• Task to complete
Scan the entries below for the word "becomes", then copy each line that holds it.
+--
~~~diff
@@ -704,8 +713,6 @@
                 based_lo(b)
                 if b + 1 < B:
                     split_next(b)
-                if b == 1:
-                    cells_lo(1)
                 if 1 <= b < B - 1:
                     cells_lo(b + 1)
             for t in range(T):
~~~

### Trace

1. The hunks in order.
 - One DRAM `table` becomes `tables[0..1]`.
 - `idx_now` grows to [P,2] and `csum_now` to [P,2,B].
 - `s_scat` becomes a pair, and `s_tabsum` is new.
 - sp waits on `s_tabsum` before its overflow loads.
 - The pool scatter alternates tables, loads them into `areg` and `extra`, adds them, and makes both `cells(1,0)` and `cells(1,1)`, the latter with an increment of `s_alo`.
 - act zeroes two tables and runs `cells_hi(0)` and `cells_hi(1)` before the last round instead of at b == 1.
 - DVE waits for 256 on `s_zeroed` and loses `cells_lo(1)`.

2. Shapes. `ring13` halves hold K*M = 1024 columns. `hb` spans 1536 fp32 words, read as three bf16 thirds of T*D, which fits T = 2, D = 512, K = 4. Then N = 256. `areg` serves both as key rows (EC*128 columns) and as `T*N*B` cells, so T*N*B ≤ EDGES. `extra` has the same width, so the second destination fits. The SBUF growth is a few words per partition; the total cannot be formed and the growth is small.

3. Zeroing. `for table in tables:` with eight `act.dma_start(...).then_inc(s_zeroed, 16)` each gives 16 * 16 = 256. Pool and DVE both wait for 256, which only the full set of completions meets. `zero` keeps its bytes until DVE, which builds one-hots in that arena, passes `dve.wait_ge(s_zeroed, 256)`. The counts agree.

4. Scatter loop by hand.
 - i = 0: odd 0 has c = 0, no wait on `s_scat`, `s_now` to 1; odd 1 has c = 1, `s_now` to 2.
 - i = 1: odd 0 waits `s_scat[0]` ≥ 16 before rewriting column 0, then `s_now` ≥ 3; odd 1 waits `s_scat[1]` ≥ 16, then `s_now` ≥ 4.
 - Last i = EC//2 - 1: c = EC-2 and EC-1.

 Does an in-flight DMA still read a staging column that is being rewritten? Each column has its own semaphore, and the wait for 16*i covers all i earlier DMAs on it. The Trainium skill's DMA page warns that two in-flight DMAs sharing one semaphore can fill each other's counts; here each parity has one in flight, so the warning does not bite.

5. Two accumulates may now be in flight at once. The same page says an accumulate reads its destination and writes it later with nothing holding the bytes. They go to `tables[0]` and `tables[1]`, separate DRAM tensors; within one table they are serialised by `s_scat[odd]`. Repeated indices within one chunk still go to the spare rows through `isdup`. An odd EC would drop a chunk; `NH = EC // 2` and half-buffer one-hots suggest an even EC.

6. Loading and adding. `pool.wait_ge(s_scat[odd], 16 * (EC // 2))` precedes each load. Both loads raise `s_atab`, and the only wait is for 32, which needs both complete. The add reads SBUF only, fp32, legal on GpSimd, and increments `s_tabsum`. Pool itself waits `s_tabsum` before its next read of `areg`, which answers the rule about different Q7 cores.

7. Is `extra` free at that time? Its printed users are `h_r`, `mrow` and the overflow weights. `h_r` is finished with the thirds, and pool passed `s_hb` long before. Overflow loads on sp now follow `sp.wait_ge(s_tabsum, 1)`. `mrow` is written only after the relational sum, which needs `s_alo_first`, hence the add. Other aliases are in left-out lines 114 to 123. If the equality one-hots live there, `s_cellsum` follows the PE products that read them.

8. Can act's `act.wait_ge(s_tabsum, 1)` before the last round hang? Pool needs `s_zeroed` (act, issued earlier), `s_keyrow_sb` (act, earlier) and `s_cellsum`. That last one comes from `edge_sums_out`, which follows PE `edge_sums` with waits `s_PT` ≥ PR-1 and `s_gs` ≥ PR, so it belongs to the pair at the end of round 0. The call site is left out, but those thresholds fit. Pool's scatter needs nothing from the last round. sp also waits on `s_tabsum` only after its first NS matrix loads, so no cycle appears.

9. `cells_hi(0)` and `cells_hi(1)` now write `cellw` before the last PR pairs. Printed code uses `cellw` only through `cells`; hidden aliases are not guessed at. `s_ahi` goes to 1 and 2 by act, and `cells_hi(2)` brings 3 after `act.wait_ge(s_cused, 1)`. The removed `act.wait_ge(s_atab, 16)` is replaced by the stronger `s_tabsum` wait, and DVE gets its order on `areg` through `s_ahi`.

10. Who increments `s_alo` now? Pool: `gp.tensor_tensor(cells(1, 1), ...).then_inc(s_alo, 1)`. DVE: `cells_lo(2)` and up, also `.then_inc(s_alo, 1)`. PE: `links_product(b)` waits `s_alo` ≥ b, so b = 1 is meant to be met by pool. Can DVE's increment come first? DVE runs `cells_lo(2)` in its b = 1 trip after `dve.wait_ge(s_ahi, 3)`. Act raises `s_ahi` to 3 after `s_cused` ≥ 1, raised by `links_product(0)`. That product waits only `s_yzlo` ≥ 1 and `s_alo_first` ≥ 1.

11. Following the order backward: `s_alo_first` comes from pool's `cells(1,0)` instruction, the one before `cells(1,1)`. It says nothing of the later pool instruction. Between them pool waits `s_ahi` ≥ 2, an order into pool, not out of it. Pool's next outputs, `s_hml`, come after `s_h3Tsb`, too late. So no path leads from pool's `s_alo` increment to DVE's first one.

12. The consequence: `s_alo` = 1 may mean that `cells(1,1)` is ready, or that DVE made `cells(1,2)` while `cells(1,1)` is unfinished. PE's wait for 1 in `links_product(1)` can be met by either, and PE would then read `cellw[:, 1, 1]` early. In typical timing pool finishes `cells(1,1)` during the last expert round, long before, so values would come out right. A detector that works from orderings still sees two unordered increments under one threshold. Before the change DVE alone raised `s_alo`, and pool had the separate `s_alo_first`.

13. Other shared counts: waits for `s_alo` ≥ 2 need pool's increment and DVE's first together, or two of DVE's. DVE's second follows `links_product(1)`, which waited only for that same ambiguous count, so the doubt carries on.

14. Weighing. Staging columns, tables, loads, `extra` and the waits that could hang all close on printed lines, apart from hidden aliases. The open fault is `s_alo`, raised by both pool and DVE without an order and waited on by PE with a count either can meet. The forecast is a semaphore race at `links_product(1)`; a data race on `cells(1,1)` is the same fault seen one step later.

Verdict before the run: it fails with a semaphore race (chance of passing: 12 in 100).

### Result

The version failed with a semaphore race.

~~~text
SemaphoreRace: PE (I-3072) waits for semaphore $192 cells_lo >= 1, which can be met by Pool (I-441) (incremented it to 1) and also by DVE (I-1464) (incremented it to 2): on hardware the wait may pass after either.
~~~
+--
• Problem solution
 - One DRAM `table` becomes `tables[0..1]`.
 - `s_scat` becomes a pair, and `s_tabsum` is new.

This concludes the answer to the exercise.